**Work to be completed**
Copy exactly the lines of the data below that run from the line holding "of 4 bytes." through the line holding "PE clock, DMA.", both ends included.

(Stored items from a collection)
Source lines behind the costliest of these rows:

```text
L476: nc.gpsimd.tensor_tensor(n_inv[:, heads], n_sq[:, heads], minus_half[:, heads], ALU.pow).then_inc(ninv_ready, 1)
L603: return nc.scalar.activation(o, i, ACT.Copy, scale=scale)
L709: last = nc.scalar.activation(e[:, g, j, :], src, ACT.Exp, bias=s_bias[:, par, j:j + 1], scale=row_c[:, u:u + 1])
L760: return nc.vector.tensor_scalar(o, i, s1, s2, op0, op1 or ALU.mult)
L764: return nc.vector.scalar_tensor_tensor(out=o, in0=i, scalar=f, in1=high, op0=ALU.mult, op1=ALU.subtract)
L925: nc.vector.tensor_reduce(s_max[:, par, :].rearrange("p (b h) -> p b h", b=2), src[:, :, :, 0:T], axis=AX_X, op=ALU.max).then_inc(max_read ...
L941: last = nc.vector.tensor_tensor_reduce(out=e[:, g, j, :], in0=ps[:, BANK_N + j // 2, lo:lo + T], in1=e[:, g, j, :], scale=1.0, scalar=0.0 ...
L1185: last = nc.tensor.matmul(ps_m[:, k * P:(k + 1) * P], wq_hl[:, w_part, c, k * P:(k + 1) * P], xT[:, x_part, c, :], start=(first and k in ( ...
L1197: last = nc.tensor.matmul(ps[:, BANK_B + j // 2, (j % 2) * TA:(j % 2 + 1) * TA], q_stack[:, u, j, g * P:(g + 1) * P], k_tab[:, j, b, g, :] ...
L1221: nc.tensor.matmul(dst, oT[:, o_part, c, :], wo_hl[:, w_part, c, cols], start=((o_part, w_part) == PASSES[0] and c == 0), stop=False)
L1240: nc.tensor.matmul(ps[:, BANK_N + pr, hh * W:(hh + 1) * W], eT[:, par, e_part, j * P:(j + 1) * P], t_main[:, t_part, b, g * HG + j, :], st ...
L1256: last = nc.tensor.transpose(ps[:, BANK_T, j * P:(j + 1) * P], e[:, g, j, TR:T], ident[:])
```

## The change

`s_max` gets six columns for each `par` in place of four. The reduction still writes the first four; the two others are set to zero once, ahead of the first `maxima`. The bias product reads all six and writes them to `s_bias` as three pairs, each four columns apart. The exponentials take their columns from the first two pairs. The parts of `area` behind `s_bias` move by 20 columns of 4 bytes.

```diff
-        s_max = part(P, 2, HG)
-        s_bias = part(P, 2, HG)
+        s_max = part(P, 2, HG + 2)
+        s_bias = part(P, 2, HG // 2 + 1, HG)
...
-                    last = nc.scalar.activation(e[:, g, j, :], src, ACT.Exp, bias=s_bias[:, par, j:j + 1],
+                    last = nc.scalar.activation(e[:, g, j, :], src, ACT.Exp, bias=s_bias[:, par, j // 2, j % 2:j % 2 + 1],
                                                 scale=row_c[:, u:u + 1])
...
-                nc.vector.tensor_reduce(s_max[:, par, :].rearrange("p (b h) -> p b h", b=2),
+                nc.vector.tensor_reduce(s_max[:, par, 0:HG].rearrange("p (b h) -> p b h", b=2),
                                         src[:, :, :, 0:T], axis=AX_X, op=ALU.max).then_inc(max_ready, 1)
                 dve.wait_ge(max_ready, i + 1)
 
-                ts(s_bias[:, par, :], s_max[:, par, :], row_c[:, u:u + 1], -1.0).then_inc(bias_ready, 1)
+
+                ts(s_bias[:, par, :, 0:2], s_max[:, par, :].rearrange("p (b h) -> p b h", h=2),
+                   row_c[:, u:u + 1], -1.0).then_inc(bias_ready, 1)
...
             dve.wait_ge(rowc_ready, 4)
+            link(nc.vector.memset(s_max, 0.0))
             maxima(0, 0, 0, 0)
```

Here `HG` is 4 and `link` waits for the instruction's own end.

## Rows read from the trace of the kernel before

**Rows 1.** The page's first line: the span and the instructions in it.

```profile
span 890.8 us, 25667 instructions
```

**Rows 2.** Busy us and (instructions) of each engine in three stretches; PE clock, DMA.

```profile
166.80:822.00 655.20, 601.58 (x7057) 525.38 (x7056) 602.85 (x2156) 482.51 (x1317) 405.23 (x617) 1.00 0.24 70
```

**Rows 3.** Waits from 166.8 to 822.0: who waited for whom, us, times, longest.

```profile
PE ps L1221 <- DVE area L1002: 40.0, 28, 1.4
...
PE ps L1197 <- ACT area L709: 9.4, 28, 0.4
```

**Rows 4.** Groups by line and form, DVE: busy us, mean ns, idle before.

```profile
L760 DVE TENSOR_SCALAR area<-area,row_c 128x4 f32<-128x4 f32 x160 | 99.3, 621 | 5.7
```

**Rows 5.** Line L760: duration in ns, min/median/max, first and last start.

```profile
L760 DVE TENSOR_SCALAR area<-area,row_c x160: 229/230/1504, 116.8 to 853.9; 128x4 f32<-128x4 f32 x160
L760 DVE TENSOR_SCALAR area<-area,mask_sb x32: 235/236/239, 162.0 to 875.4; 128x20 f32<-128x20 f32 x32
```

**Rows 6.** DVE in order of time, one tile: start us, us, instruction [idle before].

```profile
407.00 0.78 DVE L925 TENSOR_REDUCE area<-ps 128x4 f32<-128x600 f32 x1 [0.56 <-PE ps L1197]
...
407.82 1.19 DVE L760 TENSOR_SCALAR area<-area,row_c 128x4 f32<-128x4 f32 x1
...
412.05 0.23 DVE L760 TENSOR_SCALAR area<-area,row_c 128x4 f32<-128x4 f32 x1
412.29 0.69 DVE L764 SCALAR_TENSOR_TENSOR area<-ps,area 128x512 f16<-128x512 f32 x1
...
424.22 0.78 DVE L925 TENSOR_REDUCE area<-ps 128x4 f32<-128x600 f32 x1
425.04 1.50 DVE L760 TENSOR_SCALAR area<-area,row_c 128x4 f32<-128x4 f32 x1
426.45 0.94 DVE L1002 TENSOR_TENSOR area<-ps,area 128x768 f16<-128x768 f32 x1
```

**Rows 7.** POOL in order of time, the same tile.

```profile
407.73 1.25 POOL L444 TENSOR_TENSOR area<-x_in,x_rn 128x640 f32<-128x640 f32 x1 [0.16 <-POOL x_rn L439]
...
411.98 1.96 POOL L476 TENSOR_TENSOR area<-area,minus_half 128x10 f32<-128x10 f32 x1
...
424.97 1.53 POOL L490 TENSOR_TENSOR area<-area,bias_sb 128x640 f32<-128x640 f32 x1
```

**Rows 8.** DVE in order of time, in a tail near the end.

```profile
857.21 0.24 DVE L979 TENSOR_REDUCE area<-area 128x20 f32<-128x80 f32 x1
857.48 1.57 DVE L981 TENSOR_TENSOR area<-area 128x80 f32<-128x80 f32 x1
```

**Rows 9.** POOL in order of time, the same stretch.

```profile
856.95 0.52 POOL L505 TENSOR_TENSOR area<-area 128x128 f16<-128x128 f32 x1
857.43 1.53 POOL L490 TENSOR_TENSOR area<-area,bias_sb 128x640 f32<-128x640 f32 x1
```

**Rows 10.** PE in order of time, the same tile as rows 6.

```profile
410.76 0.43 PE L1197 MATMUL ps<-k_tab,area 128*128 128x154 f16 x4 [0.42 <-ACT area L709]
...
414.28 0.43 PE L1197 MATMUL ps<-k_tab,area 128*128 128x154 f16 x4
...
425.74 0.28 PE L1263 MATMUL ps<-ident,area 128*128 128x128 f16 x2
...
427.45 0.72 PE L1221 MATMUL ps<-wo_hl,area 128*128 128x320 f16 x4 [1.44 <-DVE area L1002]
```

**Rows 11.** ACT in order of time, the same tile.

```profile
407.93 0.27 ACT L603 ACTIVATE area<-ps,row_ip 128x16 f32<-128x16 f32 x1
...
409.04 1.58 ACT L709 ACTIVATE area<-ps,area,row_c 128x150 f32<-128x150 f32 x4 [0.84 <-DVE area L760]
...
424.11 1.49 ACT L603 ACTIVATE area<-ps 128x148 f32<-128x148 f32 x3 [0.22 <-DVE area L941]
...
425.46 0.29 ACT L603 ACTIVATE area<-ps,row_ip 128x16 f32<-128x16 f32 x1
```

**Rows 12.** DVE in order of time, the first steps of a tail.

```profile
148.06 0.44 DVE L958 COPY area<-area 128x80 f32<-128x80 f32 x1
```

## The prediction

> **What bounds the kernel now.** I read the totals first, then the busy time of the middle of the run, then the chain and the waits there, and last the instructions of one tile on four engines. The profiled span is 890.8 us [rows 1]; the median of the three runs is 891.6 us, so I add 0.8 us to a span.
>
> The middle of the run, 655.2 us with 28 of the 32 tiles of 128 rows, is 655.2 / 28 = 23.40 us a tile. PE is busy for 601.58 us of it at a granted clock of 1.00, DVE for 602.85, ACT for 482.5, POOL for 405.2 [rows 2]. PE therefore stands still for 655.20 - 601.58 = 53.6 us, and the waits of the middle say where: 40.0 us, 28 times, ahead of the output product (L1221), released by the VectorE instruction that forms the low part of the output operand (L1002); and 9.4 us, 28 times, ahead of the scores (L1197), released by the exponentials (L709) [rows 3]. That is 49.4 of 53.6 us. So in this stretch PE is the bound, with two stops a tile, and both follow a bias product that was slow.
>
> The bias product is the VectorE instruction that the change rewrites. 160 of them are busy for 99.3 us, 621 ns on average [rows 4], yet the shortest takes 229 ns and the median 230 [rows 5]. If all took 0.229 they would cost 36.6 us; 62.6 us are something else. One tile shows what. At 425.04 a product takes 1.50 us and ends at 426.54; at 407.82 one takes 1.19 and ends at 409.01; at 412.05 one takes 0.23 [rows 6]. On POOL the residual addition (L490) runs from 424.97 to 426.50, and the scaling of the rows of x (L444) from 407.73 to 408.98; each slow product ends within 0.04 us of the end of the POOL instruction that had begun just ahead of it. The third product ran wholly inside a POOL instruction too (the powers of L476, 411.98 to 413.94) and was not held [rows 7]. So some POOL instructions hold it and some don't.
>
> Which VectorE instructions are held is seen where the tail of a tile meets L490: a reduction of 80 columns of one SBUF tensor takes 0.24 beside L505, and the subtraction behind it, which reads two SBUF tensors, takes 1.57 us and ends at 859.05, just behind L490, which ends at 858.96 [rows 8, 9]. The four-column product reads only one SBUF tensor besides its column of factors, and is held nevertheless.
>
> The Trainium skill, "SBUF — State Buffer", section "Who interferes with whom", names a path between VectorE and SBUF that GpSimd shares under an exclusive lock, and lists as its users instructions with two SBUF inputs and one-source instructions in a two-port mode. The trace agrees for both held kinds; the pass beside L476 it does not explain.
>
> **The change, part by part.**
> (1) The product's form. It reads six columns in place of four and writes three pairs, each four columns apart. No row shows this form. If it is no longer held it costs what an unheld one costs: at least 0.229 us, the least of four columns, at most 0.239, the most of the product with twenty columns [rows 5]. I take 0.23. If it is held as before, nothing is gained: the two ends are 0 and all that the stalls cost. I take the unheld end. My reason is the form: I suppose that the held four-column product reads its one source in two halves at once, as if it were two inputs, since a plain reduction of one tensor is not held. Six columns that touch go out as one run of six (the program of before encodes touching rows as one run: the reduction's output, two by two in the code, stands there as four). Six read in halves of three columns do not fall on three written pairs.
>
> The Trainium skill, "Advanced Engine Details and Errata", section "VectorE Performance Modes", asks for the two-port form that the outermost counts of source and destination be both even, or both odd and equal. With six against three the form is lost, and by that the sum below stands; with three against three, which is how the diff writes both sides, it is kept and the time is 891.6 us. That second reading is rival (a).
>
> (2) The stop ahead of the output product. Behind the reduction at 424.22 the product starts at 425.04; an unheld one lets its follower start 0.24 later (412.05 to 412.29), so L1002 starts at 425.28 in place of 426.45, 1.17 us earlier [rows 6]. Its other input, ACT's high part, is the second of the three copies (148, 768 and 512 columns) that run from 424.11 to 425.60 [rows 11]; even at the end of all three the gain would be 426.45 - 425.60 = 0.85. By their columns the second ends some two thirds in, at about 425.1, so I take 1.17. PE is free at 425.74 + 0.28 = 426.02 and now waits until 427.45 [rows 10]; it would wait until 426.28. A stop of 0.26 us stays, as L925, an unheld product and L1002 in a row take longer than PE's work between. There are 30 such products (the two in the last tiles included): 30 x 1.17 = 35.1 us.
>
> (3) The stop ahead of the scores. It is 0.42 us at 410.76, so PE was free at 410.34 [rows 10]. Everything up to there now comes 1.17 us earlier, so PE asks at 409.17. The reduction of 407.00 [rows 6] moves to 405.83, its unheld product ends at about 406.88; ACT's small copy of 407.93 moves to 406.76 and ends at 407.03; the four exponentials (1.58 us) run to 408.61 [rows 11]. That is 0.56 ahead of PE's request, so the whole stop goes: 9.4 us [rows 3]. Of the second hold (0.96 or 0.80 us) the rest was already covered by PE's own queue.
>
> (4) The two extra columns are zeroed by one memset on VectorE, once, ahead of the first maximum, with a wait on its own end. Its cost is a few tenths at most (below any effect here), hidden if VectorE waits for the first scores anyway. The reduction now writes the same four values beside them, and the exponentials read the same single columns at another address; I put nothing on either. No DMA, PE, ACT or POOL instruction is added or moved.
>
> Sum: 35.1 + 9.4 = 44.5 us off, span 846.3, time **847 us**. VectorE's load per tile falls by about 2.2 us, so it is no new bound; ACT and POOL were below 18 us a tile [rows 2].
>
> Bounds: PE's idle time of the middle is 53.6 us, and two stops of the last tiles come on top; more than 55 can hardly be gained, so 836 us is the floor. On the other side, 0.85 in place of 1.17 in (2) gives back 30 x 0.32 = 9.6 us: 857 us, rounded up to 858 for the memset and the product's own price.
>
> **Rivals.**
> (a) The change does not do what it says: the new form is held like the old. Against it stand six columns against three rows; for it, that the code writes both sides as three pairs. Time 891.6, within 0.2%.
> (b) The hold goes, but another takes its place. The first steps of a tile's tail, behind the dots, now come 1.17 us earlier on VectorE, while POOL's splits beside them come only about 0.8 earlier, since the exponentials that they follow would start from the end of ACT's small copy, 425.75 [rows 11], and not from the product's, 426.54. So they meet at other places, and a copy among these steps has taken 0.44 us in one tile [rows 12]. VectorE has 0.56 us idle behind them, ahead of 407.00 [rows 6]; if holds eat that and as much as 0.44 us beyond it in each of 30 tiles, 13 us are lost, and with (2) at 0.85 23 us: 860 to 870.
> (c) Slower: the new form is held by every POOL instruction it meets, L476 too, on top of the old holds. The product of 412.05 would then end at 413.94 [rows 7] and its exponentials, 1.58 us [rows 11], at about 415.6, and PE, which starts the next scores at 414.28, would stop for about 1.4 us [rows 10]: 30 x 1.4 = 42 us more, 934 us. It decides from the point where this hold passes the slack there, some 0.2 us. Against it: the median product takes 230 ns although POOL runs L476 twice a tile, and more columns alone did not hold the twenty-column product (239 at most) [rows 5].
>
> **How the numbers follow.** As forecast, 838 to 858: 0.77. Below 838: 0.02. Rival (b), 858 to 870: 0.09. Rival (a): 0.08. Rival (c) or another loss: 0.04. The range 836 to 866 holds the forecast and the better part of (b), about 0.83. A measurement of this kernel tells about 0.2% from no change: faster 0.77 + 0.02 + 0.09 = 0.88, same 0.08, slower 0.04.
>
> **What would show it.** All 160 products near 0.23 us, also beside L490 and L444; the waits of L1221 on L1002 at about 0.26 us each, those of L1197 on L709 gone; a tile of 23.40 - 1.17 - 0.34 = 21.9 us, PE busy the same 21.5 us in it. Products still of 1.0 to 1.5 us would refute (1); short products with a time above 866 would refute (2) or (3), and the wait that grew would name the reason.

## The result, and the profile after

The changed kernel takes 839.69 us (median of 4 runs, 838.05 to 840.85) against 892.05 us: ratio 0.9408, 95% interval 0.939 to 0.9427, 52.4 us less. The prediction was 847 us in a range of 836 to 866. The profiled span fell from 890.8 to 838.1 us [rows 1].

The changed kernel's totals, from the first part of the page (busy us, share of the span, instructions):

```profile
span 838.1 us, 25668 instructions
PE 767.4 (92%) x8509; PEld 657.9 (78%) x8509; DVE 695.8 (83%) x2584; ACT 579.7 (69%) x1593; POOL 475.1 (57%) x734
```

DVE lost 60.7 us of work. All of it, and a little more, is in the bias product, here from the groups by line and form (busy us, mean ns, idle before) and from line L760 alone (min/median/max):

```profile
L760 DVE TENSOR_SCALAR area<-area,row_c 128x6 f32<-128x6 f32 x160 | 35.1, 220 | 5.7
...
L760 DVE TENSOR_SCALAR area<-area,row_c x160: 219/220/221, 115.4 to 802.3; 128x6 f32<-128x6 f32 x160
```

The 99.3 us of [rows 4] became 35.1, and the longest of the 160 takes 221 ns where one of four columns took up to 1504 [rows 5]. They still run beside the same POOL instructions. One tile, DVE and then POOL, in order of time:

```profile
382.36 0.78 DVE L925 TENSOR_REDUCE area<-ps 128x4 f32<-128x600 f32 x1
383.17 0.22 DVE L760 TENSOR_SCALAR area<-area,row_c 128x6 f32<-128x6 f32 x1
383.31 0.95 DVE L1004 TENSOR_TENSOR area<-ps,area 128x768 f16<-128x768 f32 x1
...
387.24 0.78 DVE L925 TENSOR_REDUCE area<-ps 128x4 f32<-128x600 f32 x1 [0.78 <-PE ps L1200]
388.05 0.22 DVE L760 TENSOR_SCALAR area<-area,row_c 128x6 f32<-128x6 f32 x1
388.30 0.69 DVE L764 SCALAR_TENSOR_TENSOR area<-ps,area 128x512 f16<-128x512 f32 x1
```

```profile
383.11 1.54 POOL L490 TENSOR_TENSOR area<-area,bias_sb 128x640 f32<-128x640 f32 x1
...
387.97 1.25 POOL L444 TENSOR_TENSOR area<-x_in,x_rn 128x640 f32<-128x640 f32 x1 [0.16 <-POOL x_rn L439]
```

**Result below**
`s_max` gets six columns for each `par` in place of four. The reduction still writes the first four; the two others are set to zero once, ahead of the first `maxima`. The bias product reads all six and writes them to `s_bias` as three pairs, each four columns apart. The exponentials take their columns from the first two pairs. The parts of `area` behind `s_bias` move by 20 columns of 4 bytes.

```diff
-        s_max = part(P, 2, HG)
-        s_bias = part(P, 2, HG)
+        s_max = part(P, 2, HG + 2)
+        s_bias = part(P, 2, HG // 2 + 1, HG)
...
-                    last = nc.scalar.activation(e[:, g, j, :], src, ACT.Exp, bias=s_bias[:, par, j:j + 1],
+                    last = nc.scalar.activation(e[:, g, j, :], src, ACT.Exp, bias=s_bias[:, par, j // 2, j % 2:j % 2 + 1],
                                                 scale=row_c[:, u:u + 1])
...
-                nc.vector.tensor_reduce(s_max[:, par, :].rearrange("p (b h) -> p b h", b=2),
+                nc.vector.tensor_reduce(s_max[:, par, 0:HG].rearrange("p (b h) -> p b h", b=2),
                                         src[:, :, :, 0:T], axis=AX_X, op=ALU.max).then_inc(max_ready, 1)
                 dve.wait_ge(max_ready, i + 1)
 
-                ts(s_bias[:, par, :], s_max[:, par, :], row_c[:, u:u + 1], -1.0).then_inc(bias_ready, 1)
+
+                ts(s_bias[:, par, :, 0:2], s_max[:, par, :].rearrange("p (b h) -> p b h", h=2),
+                   row_c[:, u:u + 1], -1.0).then_inc(bias_ready, 1)
...
             dve.wait_ge(rowc_ready, 4)
+            link(nc.vector.memset(s_max, 0.0))
             maxima(0, 0, 0, 0)
```

Here `HG` is 4 and `link` waits for the instruction's own end.

## Rows read from the trace of the kernel before

**Rows 1.** The page's first line: the span and the instructions in it.

```profile
span 890.8 us, 25667 instructions
```

**Rows 2.** Busy us and (instructions) of each engine in three stretches; PE clock, DMA.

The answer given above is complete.